Jeff Squyres wrote:
Sorry for the delay in replying.
What exactly is the relay program timing? Can you run a standard
benchmark like NetPIPE, perchance? (http://www.scl.ameslab.gov/netpipe/)
It gives very similar numbers to osu_latency.
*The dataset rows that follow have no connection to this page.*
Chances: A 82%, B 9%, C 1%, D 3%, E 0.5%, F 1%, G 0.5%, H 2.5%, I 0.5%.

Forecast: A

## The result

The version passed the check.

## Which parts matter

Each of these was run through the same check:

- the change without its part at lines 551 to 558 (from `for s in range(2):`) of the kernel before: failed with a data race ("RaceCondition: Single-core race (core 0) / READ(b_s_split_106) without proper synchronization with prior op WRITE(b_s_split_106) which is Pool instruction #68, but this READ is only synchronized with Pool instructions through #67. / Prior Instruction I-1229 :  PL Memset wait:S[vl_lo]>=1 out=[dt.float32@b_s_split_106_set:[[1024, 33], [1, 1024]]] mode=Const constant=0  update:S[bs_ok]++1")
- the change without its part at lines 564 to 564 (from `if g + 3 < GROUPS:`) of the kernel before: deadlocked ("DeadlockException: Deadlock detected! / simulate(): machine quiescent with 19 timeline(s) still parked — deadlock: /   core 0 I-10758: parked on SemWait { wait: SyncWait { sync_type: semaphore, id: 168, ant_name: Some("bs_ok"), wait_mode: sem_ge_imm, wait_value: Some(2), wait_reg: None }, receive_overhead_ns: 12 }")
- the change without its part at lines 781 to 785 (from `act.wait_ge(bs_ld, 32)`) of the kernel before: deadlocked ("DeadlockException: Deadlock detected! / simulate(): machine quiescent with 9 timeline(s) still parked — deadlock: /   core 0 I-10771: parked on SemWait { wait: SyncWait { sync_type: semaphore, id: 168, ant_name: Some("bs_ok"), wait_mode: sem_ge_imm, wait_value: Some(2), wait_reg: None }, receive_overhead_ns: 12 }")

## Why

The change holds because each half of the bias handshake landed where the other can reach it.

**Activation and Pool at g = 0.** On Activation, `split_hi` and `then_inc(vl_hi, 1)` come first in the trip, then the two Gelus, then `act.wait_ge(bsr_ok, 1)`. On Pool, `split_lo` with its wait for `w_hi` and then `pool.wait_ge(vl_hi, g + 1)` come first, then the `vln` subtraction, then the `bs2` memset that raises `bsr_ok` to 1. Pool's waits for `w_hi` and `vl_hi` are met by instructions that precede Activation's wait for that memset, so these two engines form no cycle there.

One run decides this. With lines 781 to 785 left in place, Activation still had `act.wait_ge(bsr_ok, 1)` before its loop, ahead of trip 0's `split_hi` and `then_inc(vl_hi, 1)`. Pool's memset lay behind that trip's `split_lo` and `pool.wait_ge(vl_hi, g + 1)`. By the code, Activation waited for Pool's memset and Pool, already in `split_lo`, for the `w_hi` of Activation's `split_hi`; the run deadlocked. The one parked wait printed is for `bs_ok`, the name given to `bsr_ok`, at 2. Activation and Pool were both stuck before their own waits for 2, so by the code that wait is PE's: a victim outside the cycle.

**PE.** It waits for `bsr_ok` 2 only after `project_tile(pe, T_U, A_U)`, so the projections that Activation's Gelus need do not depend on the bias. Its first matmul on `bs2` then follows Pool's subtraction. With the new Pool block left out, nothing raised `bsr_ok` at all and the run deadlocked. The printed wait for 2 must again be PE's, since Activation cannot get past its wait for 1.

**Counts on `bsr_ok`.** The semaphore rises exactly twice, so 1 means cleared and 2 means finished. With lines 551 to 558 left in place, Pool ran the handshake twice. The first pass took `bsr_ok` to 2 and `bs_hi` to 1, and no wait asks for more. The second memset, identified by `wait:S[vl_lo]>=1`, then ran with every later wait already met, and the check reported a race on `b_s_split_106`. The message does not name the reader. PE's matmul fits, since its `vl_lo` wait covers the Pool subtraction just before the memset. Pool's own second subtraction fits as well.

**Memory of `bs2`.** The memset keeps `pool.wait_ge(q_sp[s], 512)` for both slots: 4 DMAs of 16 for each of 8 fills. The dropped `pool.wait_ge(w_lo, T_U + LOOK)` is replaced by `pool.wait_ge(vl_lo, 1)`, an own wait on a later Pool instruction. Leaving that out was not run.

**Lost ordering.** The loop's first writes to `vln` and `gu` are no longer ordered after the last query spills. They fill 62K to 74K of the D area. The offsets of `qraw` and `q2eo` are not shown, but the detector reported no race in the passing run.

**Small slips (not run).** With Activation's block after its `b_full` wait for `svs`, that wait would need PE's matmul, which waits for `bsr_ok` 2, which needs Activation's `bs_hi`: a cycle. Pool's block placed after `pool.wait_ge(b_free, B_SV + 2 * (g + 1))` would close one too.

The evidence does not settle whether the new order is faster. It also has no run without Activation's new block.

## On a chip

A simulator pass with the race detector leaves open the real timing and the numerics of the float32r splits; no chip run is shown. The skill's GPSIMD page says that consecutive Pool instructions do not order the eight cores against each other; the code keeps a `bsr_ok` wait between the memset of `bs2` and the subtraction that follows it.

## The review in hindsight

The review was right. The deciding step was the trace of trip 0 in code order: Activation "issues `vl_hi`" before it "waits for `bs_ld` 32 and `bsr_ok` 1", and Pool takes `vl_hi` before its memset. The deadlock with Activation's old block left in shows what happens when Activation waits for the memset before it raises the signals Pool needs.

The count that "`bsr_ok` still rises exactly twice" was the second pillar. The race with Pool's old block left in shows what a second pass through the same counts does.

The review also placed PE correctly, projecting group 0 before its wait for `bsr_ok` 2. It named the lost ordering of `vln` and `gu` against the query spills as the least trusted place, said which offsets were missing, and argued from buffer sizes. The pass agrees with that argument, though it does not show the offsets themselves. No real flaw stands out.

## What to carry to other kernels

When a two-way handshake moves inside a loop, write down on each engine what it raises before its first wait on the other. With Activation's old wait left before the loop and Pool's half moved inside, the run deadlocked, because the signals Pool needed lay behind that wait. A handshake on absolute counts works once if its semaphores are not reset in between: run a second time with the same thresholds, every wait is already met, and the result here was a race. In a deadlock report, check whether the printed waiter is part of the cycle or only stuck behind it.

Turns out the mca btl seems to
be completely ignored, I.e.:
[bill@compute-0-0 relay]$ mpirun -np 2 -mca btl foo -machinefile m ./relay 1
compute-0-0.local compute-0-1.local
size= 1, 131072 hops, 2 nodes in 0.266 sec ( 2.027 us/hop) 1928 KB/sec
Or:
mpirun -np 2 -mca btl foo -machinefile m \
/usr/mpi/gcc/openmpi-1.2.6/tests/osu_benchmarks-3.0/osu_bw
# OSU MPI Bandwidth Test v3.0
# Size Bandwidth (MB/s)
1 2.40
...
My understanding is that -mca btl foo should fail since there isn't a
transport layer called foo.
[bill@compute-0-0 relay]$ which mpirun
/usr/mpi/gcc/openmpi-1.2.6/bin/mpirun
ldd ./relay
libm.so.6 => /lib64/libm.so.6 (0x00002aaaaacc7000)
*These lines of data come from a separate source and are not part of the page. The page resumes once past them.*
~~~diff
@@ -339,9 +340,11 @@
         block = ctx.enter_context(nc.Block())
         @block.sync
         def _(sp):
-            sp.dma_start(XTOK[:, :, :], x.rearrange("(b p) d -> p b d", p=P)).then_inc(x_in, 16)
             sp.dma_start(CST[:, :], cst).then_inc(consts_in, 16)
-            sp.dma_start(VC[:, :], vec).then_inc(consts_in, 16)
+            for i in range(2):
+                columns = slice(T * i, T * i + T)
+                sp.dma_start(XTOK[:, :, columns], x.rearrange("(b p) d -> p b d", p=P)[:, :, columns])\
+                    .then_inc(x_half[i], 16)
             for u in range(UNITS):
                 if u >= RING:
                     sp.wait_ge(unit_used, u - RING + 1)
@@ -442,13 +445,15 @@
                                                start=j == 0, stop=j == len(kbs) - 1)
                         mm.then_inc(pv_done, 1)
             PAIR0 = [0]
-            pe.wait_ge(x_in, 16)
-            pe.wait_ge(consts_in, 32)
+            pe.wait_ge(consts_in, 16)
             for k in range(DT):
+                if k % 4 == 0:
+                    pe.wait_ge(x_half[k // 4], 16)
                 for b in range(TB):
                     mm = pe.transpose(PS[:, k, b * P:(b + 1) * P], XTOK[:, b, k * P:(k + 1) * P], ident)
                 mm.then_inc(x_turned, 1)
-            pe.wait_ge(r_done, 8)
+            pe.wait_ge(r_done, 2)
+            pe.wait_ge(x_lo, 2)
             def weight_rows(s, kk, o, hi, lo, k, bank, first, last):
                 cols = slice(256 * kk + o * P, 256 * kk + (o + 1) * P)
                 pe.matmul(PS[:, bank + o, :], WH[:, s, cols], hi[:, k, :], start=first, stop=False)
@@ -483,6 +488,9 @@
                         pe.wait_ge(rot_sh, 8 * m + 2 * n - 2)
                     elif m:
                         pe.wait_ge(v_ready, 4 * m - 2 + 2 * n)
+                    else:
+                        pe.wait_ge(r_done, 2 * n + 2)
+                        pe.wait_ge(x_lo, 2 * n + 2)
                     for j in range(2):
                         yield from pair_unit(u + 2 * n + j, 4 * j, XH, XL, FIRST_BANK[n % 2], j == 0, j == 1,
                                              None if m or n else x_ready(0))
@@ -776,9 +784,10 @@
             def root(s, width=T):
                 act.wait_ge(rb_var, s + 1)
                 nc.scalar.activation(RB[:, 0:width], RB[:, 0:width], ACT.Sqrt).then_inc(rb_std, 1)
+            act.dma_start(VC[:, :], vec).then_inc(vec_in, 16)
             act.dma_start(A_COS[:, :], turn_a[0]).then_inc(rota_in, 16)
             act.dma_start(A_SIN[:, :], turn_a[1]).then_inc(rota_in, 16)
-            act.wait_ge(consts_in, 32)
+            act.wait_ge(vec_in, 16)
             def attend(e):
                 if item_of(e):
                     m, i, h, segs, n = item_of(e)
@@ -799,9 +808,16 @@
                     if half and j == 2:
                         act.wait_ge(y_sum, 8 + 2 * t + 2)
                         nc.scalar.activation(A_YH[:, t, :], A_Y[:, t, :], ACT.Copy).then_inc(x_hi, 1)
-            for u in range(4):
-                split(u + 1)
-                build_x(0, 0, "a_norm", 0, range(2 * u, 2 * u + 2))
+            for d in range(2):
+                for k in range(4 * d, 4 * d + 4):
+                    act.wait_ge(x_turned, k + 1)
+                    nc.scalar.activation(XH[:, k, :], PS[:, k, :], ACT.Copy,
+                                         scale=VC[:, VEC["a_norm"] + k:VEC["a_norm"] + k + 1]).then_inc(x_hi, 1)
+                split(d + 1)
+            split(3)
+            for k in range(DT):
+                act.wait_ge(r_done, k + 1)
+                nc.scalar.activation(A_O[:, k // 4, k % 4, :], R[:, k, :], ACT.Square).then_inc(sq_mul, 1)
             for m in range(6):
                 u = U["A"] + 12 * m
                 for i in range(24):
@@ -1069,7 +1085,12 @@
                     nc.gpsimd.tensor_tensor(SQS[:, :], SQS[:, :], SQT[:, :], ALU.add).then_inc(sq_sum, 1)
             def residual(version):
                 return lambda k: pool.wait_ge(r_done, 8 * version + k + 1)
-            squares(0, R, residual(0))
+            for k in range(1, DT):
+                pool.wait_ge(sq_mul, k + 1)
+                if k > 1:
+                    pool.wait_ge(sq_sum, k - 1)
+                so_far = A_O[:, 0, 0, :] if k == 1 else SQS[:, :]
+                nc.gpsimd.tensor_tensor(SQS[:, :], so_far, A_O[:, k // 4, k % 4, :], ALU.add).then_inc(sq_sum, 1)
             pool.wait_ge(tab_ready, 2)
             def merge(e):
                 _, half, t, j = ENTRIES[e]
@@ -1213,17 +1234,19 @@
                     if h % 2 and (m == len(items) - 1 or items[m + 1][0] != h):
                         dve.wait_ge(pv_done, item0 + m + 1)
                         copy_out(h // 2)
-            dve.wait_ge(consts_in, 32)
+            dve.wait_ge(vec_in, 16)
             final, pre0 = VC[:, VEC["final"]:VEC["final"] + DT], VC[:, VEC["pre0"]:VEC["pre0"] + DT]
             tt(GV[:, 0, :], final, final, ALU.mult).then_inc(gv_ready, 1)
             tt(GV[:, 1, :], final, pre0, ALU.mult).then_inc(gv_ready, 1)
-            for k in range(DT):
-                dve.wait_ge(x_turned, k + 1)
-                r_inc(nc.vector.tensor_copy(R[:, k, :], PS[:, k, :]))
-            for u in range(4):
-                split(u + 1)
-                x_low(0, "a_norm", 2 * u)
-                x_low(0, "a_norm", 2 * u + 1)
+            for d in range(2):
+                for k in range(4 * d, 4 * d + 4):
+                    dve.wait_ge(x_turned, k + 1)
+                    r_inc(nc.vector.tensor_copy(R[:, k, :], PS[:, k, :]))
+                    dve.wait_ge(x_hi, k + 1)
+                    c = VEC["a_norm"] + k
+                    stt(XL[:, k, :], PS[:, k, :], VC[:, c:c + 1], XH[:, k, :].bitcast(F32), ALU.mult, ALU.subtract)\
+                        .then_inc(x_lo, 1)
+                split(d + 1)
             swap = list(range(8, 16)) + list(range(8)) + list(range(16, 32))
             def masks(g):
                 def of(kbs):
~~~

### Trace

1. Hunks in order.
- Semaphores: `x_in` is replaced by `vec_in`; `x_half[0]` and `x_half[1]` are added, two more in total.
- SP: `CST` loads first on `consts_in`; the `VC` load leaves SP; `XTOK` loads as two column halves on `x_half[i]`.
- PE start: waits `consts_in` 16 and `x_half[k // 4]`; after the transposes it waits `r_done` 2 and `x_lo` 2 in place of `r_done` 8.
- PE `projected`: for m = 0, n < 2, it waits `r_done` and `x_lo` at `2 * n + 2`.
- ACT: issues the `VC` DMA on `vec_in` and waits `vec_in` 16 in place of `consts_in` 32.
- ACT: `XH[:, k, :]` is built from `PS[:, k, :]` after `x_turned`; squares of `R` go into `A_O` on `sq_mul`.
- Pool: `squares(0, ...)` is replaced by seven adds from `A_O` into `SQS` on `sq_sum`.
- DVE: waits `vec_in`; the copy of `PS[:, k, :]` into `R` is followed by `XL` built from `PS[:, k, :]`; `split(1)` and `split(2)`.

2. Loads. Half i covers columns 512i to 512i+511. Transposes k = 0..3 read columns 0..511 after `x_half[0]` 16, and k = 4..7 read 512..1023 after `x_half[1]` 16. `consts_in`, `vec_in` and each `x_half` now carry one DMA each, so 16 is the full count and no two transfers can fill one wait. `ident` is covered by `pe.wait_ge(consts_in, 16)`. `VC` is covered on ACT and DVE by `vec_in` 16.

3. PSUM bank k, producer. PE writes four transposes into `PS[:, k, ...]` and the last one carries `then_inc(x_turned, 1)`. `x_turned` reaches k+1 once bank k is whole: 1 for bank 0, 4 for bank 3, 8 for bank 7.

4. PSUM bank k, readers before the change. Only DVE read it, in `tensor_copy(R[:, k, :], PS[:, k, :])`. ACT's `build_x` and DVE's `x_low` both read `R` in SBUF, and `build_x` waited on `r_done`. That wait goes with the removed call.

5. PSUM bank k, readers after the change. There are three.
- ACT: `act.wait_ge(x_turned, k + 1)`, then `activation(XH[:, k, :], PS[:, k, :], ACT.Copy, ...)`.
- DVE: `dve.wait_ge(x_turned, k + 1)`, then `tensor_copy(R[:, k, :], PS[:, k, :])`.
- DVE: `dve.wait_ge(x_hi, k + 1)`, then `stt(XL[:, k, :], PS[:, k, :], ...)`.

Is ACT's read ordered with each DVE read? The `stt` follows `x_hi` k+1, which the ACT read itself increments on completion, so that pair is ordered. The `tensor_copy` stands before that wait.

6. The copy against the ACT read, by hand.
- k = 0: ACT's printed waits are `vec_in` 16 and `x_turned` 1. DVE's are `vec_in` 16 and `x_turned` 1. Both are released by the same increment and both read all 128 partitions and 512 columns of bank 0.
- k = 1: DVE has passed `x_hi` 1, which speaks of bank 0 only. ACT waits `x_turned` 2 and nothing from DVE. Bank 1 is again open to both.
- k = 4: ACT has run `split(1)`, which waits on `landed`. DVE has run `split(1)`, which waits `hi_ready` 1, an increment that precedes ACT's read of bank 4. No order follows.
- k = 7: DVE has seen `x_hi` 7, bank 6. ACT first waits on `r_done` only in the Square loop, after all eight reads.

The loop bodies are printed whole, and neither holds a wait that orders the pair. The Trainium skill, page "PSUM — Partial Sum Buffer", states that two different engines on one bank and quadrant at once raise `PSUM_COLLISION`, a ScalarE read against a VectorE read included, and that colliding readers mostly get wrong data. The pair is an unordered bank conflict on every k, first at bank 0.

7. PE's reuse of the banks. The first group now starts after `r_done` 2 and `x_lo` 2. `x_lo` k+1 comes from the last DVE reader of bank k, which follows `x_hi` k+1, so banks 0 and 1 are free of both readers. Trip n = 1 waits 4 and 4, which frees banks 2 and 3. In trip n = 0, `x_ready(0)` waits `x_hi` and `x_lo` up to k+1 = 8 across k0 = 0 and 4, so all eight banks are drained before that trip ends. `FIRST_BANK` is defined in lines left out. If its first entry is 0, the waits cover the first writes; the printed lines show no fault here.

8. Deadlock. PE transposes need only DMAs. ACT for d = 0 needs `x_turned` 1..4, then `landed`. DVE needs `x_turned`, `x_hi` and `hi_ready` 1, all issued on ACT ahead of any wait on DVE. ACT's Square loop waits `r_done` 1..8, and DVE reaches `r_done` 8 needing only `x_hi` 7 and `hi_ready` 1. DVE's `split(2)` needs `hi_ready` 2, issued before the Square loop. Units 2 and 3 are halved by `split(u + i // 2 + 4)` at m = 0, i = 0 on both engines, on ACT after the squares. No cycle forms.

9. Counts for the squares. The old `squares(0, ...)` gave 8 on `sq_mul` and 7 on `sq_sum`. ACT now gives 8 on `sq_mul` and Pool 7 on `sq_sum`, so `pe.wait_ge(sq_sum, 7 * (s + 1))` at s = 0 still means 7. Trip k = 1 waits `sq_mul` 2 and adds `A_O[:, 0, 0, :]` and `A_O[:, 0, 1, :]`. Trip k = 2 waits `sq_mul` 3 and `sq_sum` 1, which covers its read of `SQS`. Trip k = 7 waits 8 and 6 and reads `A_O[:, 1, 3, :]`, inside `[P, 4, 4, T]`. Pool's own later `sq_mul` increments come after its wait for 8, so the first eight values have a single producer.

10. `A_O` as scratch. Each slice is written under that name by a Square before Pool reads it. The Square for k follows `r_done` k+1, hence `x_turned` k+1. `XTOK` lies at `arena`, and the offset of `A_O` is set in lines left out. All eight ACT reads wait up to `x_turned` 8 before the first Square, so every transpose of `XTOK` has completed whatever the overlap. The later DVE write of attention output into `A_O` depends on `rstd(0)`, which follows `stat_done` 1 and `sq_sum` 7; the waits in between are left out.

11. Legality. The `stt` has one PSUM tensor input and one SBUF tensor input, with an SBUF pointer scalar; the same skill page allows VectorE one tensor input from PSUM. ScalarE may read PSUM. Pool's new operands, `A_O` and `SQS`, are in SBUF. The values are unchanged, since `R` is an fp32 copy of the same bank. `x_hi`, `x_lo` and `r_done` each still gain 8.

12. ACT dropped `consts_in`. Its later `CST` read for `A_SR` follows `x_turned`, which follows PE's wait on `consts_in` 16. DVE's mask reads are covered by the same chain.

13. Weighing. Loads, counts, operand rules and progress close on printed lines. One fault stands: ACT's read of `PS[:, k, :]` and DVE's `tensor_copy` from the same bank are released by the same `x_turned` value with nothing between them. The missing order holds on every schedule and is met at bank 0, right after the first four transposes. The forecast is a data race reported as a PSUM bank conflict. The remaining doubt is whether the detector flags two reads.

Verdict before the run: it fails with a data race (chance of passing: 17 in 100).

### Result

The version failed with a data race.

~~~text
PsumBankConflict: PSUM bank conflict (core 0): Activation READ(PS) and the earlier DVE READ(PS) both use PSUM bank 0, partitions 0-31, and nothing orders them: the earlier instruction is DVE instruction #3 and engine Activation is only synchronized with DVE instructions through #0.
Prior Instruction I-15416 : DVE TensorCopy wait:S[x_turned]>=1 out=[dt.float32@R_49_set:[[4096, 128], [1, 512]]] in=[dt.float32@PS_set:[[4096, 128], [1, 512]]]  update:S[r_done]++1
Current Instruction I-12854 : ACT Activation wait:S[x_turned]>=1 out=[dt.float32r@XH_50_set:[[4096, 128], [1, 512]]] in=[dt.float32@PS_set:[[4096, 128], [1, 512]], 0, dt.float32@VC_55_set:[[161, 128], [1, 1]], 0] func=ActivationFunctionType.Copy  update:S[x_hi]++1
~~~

libmpi.so.0 => /usr/mpi/gcc/openmpi-1.2.6/lib64/libmpi.so.0
(0x00002aaaaaf4a000)
libopen-rte.so.0 => /usr/mpi/gcc/openmpi-1.2.6/lib64/libopen-rte.so.0
(0x00002aaaab1d8000)
libopen-pal.so.0 => /usr/mpi/gcc/openmpi-1.2.6/lib64/libopen-pal.so.0
(0x00002aaaab433000)
libdl.so.2 => /lib64/libdl.so.2 (0x00002aaaab692000)
libnsl.so.1 => /lib64/libnsl.so.1 (0x00002aaaab896000)
libutil.so.1 => /lib64/libutil.so.1 (0x00002aaaabaaf000)
libpthread.so.0 => /lib64/libpthread.so.0 (0x00002aaaabcb2000)
libc.so.6 => /lib64/libc.so.6 (0x00002aaaabecc000)
/lib64/ld-linux-x86-64.so.2 (0x00002aaaaaaab000)
So OFED-1.3.1 (or an openmpi build from source) ./install.pl works with TCP,
but not infinipath (because of a missing psm library). All the "-mca btl"
functionality works as expected.
OFED-1.3.1 (or an openmpi build from source) when I add "--with-psm" works
with infinipath, but all -mca parameters are ignored. Is there a way to get
openmpi working with infinipath without the psm library? Or a suggestion on
how to get the -mca functionality working?